Britney Spears and will.i.am's video for "Scream & Shout" is an eye-popping feast for the eyes, full of pricy gadgets, surreal images and funky dancers. When director Ben Mor was approached by his pal will.i.am to work on the clip, he had one word in mind: "iconic."
And very few artists are more iconic than Miss Spears when it comes to the world of music videos. Mor has worked with will and the Black Eyed Peas a number of times in the past, but this marked the first time he's worked with the video legend.
"I was very, very excited. Needless to say, I've always wanted to work with her and so completely looking forward to it, super stoked that I finally get to work with her," he told MTV News. "And she was absolutely super professional. [She] wasted no time, showed up before anybody else. [She] was spot on time, not a minute late. Her hair and makeup team, her glam team was amazing to work with. She did her thing. It was awesome to watch. She just lights up. The music kicks in, and it was just awesome. I can't say enough good things about her and her team. They were just awesome."
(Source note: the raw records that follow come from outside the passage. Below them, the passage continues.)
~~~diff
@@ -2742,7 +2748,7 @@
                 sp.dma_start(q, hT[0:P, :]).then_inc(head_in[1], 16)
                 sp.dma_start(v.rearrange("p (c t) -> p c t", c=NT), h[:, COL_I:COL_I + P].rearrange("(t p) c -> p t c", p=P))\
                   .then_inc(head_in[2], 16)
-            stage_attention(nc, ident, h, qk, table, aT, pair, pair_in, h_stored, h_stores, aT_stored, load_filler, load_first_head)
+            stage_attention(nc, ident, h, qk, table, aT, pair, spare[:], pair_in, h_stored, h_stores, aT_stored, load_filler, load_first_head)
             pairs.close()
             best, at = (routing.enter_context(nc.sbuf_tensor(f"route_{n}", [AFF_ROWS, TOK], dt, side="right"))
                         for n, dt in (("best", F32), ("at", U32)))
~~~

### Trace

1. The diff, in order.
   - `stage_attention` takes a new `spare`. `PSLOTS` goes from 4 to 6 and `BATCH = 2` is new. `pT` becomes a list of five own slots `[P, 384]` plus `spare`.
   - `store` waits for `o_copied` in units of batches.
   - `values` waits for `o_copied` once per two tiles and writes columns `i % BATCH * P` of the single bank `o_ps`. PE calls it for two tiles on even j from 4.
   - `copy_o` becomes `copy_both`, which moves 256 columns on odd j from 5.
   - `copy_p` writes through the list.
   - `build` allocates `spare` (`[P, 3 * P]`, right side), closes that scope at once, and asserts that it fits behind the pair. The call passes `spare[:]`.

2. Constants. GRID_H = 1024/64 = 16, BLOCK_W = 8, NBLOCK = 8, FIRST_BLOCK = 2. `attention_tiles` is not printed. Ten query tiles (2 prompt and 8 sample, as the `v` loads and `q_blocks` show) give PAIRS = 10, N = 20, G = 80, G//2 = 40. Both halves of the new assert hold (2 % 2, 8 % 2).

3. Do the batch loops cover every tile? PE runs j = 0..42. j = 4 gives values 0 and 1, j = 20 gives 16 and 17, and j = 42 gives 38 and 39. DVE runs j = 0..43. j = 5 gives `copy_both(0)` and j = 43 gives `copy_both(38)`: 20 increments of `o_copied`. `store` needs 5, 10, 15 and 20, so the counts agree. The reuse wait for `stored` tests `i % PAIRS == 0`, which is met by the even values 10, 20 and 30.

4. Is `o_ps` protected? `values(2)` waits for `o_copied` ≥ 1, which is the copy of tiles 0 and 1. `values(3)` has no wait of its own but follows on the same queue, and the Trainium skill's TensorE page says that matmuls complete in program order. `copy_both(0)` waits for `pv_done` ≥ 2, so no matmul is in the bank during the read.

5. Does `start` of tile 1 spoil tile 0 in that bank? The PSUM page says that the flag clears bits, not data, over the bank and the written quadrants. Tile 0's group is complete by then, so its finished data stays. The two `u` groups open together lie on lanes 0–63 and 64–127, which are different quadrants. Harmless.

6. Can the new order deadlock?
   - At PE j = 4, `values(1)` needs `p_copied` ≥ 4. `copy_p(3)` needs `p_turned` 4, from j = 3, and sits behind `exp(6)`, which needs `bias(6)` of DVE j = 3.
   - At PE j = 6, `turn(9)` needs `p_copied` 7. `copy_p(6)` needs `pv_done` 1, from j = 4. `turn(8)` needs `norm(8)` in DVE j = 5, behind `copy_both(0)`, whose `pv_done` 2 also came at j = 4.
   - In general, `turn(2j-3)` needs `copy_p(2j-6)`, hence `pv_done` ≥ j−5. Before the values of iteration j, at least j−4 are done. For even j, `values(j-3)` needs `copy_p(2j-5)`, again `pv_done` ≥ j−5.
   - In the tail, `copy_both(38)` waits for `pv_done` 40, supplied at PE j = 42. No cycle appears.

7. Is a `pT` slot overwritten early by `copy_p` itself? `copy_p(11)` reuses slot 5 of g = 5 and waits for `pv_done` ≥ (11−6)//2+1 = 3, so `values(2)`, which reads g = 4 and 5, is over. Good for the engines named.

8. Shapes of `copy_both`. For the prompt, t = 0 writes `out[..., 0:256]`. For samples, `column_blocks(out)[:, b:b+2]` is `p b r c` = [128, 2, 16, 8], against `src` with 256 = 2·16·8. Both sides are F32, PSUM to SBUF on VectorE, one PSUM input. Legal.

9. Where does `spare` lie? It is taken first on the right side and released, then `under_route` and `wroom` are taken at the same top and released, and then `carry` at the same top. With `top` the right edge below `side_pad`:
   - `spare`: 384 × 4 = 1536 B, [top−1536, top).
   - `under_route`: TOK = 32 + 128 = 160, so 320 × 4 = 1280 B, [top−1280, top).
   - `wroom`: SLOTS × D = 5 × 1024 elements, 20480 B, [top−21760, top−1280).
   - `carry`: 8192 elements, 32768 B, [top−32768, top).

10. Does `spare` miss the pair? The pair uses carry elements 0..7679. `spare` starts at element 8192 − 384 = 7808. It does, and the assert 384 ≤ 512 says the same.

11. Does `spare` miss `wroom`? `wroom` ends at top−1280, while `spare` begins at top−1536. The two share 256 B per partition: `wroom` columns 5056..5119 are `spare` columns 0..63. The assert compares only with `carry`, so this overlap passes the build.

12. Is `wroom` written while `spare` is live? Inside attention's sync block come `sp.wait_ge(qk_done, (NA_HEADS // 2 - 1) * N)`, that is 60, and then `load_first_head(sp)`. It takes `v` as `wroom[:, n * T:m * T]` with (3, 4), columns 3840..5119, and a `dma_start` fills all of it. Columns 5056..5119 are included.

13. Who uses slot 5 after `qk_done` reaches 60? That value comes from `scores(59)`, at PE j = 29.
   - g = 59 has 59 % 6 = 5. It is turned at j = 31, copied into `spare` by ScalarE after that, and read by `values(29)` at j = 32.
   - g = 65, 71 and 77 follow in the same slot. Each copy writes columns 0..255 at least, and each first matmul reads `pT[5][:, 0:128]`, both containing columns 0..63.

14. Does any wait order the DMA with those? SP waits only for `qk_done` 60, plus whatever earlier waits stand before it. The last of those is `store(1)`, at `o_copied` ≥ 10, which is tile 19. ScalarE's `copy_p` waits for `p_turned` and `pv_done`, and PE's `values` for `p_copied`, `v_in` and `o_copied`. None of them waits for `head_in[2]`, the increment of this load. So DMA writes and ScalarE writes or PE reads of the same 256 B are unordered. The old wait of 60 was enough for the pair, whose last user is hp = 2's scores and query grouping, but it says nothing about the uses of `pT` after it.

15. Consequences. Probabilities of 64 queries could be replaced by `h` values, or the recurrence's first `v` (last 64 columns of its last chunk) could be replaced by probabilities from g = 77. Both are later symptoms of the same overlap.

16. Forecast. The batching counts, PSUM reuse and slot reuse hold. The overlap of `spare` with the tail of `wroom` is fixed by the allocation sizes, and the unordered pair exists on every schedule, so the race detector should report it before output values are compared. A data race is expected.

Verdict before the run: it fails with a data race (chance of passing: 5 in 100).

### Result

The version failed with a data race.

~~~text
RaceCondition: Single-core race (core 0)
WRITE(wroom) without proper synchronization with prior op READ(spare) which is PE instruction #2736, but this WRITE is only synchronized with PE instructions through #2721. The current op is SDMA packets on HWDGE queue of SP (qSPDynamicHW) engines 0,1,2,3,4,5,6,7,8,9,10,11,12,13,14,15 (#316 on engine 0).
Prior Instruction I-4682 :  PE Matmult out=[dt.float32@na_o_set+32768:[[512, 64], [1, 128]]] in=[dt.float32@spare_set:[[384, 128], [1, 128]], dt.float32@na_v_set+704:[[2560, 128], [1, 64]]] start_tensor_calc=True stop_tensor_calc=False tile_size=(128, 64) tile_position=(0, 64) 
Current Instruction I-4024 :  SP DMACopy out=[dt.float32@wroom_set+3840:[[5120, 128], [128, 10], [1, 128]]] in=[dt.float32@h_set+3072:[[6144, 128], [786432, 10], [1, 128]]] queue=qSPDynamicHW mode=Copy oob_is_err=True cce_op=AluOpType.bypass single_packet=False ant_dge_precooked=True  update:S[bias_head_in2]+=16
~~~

While it marks Mor's first project with Spears, this is not the first collaboration for Spears and will.i.am, who previously worked together on the 2011 Femme Fatale track "Big Fat Bass." "They definitely have like a brother/sister kind of camaraderie," Mor said. "You can tell they're comfortable around each other. ... Completely friendly, just completely natural. They were just sweet, effortless."
Brit, in her body-hugging, midriff-baring getup, stands as one of the most intriguing images in the video, but Mor broke down a few of the other eye-catching sequences in the clip. Mor said the clip "was essentially trying to reduce what the song is about to symbols. And that's what it was ... just really keeping it clean and iconic."
Fans were treated to multiple Brits and wills in the clip, in the form of computer-generated clones. That image, Mor said, was picked to vibe with the futuristic theme. "Again, I think when I decided on the style, I knew it was going to be sleek, minimalist. I knew it was going to have a white environment, a black environment, and I knew that I was going to a fashion kind of world, so it's almost like a moving fashion spread. Making them multiple matched the beat and visually popped. It's just a stylist choice. It didn't take too much brains to figure out it looked fresh," he said, adding, "What's better than 10 Britneys, you know?"
Then there is the equally unforgettable scene of will and his clique, mounted on the wall like hunted animals. "There's no deep meaning to any of it. It certainly wasn't trying to produce any narrative," he said. "So to me it was just about, you know, every scene is like a photo. I just liked it, I liked seeing the human heads, and I liked seeing the gold chains off of the plaques and then making it scroll. And then it was an awesome way to introduce characters, some friends of will ... so that it wasn't just about them."
Mor added: "It was about trying to show some youth culture. To us, we both like what's going on with all the GIF madness. GIFs are kind of like the new photos. The whole video is like hundreds of GIFs put together, if you will."
Then there is also the constant repeating image of the golden disco balls in flames. His reason for including that image was pretty simple: "I got the image in my head like I wanted to see a disco ball on fire."